The kinds and levels of gases associated with "ripeness" are not known to the system when it is first being trained. Therefore, data collected by the gas sensor array is initially tagged as "Good Fruit."

As the days pass, the air composition changes while the banana completes its ripening, and data samples are tagged as "Going to Rot." The banana eventually becomes black, releases a different mixture of gases, and the data is tagged "Rotten Fruit."

With this data set, learning models can be created using a variety of SVM kernels, including a Linear, Polynomial, or radial-based function (RBF) kernel. To determine their accuracy, test data can be extracted from the original training data set and compared with the algorithm produced by each model (Figure 3).

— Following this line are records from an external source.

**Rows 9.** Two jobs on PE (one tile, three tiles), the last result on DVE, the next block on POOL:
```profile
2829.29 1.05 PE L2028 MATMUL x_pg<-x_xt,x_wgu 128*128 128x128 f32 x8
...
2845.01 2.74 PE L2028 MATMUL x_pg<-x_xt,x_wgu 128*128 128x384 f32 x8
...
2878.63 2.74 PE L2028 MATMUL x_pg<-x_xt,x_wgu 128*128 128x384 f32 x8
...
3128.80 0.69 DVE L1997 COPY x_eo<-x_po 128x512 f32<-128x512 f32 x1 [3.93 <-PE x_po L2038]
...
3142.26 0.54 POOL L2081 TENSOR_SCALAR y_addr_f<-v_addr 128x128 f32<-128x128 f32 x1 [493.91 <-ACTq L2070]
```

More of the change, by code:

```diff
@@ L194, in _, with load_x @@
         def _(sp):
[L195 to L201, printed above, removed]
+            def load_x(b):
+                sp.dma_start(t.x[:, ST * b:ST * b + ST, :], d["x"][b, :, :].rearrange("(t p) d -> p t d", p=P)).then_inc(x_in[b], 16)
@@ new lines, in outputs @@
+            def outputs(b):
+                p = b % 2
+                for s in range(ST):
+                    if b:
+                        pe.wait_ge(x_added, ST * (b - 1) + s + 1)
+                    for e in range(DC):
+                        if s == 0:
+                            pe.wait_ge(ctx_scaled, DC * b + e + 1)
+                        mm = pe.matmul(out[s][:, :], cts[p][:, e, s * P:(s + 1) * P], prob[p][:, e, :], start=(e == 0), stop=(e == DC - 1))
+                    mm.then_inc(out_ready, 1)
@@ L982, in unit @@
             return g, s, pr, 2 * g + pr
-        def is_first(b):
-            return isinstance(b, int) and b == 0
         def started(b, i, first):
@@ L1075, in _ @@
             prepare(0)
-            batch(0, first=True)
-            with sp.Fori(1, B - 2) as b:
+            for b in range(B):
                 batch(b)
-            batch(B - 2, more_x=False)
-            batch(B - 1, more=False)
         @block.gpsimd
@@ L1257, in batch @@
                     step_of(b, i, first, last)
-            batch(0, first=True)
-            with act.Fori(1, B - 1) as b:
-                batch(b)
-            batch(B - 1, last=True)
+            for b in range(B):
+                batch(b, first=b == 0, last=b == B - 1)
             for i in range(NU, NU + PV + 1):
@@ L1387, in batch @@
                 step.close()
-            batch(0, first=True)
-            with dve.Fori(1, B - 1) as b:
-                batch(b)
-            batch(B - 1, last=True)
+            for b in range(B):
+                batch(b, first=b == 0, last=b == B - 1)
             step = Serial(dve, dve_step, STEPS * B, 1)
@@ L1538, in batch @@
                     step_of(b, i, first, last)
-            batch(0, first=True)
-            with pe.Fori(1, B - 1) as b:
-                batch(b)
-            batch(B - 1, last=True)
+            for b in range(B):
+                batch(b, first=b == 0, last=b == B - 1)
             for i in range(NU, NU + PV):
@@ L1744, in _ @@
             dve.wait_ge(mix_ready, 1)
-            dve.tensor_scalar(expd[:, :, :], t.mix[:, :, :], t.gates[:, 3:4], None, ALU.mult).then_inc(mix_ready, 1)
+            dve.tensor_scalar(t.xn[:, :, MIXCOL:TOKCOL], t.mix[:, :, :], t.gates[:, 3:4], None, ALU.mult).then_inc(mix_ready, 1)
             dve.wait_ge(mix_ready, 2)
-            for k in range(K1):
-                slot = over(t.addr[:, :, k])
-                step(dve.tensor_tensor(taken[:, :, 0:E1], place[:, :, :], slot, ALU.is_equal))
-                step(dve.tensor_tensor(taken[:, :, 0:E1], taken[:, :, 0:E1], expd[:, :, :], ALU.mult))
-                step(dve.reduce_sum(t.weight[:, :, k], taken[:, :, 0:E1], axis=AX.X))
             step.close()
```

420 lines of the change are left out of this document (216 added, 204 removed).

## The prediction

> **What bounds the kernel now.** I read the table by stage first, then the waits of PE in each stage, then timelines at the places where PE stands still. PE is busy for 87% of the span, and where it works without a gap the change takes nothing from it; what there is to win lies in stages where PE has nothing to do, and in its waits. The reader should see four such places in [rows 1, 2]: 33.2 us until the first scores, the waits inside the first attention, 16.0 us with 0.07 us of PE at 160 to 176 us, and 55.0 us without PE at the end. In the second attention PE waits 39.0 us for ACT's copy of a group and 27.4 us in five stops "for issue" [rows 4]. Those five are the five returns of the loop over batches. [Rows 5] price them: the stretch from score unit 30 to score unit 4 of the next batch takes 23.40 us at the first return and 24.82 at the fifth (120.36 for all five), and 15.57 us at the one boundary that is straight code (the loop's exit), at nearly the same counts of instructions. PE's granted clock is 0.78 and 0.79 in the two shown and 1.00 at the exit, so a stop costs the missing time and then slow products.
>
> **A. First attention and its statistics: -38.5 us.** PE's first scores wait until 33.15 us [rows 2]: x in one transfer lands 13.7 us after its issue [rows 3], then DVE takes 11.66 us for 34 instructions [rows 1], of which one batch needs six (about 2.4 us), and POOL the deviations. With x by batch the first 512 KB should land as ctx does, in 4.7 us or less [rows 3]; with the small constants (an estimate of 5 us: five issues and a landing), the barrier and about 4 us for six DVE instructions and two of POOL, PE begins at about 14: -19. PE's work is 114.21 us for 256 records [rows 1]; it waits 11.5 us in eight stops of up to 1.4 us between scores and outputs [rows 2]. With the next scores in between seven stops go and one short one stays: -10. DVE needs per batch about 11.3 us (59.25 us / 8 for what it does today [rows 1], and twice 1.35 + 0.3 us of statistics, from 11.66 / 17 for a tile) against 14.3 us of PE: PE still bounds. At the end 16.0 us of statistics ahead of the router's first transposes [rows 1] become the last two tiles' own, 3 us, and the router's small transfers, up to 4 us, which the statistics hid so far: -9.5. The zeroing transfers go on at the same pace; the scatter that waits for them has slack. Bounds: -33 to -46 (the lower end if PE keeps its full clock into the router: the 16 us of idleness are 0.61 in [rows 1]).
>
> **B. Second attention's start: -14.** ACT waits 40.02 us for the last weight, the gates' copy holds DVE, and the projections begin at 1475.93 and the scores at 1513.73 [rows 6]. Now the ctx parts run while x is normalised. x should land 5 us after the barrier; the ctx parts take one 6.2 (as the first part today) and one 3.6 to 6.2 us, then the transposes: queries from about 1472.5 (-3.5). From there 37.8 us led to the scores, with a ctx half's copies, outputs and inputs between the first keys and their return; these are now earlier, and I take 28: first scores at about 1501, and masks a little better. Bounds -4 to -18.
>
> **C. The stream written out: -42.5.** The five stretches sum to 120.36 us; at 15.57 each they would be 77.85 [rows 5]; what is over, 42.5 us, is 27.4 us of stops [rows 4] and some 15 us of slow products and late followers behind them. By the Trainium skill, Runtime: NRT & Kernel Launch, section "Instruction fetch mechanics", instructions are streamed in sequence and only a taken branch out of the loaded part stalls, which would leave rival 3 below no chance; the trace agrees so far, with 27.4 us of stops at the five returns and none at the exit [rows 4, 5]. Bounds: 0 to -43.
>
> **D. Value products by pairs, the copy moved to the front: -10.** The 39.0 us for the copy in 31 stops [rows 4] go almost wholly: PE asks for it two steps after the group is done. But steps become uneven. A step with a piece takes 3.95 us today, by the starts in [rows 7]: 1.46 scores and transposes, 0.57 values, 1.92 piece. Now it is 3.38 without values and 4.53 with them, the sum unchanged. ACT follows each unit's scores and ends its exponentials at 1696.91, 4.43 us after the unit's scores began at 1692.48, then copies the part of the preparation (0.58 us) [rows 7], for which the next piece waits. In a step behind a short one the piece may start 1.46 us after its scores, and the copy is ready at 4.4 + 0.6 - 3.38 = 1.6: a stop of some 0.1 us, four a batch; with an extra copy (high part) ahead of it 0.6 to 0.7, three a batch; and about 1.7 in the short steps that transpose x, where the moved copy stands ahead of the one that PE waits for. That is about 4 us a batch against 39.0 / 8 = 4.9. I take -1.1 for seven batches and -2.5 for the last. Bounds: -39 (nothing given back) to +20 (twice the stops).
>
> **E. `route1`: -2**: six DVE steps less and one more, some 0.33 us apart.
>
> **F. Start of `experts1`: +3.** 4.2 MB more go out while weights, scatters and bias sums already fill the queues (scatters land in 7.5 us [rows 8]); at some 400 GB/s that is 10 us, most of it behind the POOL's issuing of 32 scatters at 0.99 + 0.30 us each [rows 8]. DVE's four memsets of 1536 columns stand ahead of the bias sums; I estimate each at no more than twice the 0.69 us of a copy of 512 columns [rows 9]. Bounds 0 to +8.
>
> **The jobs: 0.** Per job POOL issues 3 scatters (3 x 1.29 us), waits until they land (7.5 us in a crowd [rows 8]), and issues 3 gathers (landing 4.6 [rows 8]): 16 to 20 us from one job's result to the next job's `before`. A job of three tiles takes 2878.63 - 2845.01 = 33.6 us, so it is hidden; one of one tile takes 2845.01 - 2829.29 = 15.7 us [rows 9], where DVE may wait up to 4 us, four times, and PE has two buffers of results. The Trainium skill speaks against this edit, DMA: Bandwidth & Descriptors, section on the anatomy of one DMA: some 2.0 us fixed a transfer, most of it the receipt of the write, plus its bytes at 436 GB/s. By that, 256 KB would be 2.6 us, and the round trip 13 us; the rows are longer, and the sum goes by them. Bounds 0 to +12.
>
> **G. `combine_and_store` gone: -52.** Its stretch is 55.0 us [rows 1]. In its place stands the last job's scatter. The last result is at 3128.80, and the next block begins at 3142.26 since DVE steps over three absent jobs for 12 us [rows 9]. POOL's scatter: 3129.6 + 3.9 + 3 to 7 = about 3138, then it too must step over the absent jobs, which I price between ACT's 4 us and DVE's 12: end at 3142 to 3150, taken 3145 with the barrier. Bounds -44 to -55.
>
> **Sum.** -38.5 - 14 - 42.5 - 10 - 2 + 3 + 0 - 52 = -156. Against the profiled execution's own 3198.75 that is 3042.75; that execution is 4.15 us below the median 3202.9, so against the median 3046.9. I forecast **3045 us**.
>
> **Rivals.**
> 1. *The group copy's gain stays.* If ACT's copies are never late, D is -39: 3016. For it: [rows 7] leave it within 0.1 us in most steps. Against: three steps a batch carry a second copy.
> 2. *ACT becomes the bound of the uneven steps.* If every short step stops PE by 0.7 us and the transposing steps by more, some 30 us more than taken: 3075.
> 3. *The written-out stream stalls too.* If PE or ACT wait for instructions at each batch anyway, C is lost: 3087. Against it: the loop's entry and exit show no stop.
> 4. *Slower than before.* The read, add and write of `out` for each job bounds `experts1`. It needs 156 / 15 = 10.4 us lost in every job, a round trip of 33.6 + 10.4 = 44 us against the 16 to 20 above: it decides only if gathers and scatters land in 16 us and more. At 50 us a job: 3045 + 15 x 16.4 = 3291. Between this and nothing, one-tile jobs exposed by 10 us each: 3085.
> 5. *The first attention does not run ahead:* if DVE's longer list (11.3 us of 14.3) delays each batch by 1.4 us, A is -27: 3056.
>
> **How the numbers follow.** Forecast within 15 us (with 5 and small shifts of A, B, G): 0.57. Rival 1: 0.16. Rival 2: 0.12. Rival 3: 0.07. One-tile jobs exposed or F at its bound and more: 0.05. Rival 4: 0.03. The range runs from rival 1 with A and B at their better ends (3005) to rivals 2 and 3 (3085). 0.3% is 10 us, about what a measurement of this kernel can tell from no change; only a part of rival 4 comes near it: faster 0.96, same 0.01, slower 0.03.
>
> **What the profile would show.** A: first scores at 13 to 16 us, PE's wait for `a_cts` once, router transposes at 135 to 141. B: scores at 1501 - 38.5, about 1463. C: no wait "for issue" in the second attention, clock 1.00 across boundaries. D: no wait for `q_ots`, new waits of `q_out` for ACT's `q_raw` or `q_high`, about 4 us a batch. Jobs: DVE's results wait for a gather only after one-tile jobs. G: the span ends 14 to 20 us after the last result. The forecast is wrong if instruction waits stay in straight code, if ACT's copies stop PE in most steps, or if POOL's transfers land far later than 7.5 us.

Figure 3. Different kernels produce models with varying degrees of accuracy. (Source: SECO) *nSV = number of support vectors

Once the most accurate learning model has been selected, it can be used to generate a UdooSvm algorithm for the "ripeness" system.

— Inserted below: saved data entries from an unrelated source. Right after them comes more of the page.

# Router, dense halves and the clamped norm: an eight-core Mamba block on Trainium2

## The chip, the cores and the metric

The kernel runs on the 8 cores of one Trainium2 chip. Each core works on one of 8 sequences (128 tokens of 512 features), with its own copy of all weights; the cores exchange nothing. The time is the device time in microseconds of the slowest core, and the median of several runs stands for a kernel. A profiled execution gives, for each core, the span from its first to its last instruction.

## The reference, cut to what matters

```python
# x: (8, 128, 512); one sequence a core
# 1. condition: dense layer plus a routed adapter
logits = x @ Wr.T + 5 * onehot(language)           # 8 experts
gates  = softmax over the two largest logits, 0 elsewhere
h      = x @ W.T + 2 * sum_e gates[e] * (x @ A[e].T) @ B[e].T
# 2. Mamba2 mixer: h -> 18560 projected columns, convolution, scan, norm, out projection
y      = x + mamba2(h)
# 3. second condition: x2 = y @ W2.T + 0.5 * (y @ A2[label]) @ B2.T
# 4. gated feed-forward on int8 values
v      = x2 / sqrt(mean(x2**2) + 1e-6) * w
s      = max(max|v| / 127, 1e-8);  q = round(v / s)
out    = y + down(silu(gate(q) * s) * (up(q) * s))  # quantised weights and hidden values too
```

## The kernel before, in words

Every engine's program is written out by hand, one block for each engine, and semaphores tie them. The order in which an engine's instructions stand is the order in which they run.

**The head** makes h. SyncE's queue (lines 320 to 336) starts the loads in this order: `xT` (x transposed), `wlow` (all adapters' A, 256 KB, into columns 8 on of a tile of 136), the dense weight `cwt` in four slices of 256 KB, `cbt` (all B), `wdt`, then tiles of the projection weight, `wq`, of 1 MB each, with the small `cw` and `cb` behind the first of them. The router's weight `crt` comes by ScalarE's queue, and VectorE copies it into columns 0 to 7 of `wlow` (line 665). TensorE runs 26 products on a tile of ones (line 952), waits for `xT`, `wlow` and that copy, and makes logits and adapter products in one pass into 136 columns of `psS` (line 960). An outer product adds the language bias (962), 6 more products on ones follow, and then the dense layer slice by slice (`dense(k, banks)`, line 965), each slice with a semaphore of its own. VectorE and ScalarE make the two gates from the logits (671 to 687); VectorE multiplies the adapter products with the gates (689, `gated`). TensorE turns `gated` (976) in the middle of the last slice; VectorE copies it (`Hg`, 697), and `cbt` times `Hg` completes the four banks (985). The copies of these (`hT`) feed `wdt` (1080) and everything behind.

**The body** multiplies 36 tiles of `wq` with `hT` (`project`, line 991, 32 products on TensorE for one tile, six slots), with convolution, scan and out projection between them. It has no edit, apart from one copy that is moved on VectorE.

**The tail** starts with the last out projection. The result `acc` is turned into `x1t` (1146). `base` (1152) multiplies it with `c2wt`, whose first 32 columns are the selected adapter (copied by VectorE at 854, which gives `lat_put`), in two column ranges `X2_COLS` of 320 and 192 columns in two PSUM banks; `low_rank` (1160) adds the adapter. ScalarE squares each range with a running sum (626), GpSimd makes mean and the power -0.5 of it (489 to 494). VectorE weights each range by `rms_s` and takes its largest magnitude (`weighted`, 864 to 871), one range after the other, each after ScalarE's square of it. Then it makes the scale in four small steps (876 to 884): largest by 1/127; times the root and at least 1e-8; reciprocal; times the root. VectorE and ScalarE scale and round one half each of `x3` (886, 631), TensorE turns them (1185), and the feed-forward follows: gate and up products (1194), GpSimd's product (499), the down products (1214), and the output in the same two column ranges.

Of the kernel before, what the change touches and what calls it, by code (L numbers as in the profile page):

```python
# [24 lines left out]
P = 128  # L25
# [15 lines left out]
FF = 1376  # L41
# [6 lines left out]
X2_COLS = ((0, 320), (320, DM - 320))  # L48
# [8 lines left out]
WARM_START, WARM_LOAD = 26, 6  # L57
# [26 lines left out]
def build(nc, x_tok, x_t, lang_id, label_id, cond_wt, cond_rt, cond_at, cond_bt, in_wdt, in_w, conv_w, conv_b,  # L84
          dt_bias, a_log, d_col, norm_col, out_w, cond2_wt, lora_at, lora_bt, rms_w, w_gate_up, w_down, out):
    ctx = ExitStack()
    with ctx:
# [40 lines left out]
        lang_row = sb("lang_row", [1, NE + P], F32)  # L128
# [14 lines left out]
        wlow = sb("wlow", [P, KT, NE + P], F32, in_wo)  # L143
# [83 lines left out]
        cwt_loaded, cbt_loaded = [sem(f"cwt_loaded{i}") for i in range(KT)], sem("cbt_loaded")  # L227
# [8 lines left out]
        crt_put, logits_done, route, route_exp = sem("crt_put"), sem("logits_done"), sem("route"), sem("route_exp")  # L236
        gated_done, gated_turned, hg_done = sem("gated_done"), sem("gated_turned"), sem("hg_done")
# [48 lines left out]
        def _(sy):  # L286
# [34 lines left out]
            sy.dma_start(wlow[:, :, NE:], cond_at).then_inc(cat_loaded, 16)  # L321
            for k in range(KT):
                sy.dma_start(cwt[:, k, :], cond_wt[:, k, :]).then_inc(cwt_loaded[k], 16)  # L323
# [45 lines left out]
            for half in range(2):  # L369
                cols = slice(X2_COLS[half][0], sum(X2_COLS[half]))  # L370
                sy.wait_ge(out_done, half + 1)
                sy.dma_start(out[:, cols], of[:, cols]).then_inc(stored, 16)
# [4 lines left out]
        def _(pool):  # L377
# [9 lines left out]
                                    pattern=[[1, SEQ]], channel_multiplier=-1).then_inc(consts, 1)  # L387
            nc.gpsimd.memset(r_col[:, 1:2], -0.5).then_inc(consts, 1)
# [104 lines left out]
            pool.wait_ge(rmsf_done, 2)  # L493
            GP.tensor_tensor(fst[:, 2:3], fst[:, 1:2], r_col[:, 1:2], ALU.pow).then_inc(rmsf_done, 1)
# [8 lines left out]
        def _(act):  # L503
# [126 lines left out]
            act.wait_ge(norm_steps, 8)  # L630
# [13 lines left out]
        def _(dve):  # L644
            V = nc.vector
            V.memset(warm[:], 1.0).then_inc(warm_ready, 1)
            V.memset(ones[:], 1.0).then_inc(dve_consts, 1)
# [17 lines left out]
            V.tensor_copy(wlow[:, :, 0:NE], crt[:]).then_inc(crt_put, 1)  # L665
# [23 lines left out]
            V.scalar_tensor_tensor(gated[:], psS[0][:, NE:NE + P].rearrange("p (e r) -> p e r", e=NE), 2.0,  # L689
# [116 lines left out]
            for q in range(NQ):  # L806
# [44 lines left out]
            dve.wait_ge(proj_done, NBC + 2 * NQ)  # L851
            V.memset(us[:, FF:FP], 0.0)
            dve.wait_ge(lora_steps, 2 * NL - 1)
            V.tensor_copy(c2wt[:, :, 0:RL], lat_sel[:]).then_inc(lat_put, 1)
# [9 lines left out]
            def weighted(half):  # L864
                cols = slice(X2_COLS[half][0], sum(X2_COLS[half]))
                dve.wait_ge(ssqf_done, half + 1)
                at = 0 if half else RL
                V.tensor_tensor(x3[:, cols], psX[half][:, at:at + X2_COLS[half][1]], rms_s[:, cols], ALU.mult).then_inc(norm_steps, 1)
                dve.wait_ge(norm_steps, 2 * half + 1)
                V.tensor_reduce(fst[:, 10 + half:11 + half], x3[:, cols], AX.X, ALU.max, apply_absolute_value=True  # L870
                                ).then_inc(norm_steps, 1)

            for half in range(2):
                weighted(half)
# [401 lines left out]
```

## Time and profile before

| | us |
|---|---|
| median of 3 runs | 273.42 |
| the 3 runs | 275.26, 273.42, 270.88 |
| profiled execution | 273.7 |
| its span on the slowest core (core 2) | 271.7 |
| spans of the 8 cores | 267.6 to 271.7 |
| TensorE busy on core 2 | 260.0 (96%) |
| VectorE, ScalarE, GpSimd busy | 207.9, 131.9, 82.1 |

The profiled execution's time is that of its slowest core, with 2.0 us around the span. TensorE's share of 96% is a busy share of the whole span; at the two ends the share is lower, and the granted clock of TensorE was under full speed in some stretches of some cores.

UdooSvm algorithms are optimized to run on embedded processor targets but are also unaware of what specific feature vectors represent or even how they are generated. This means that feature vectors and tags based on data from components such as an embedded sensor can be folded back into the algorithm so that it can evolve autonomously over time.

Adding Intelligence, Simply

UAPPI and the UdooSvm algorithm are optimized to work with SECO UDOO development boards, including the UDOO x86 Arduino 101 boards (Figure 4). Because UDOO x86 offers full compatibility with Arduino libraries and shields, developers can quickly source a range of sensors from the Arduino ecosystem to supply UdooSvm algorithms with real-time input data.

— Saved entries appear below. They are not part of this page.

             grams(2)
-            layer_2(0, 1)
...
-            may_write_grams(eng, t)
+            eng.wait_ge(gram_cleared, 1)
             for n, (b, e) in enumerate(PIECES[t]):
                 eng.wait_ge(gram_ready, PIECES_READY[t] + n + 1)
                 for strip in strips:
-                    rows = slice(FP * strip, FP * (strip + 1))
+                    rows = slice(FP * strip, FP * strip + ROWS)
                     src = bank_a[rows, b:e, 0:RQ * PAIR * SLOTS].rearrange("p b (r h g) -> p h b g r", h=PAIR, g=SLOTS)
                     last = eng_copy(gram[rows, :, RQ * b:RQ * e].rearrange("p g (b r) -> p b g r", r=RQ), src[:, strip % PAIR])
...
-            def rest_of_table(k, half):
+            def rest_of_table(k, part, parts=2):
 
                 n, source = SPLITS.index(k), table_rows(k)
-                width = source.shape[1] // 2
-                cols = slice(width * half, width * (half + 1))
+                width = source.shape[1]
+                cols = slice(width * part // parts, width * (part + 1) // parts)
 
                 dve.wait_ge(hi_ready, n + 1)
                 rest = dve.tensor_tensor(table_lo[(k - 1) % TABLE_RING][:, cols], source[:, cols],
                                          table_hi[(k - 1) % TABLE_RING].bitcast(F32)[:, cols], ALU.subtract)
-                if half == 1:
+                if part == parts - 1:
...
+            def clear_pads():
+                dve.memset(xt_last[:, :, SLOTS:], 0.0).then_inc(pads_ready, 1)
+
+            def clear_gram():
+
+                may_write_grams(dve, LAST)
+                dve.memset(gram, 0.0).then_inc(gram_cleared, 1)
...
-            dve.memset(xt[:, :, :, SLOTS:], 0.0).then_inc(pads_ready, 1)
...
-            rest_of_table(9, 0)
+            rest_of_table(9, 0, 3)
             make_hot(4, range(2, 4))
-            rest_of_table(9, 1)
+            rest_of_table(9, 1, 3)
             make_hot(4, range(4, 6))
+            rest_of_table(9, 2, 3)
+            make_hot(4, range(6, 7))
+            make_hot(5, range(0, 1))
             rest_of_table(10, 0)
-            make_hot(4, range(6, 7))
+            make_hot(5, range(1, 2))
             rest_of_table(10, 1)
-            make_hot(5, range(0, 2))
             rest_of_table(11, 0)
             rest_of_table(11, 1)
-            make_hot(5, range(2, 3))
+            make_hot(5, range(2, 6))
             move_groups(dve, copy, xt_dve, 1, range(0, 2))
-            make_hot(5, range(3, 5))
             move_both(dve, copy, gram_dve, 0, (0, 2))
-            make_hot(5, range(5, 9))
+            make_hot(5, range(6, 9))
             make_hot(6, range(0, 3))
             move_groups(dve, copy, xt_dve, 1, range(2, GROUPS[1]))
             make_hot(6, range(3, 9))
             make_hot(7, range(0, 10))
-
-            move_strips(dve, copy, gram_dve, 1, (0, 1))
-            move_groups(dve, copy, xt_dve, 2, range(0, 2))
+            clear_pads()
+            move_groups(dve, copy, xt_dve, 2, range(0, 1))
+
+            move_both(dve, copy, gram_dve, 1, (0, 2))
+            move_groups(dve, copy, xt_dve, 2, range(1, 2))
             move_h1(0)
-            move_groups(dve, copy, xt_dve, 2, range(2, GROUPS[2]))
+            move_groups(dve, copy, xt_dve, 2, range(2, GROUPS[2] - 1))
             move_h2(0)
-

Figure 4. The UDOO x86 is an Arduino 101 development board. (Source: SECO)

UDOO x86 is available with processors including an Intel Atom^® processor X5-E8000, Intel^® Celeron^® processor N3160, or Intel^® Pentium^® processor N3710. This scalable set of processors available supports everything from algorithms with only a few vectors to complex applications with multiple data sources.

Machines Going Their Own Way

UAPPI, UdooSvm, and UDOO x86 are not the only machine learning prototyping tools available, but they do offer a level of abstraction that makes machine learning more accessible to developers of all backgrounds. And with access to the Arduino ecosystem, more sophisticated machine learning systems can be developed quickly and easily.

It isn't hard to imagine a not-so-distant future in which machine learning systems are deployed with an initial factory algorithm and then improve themselves on their own based on environmental data they capture in the field. At a time when automation has become the only way to keep pace with the fast-moving world of technology, systems that can learn independently will be too hard to resist.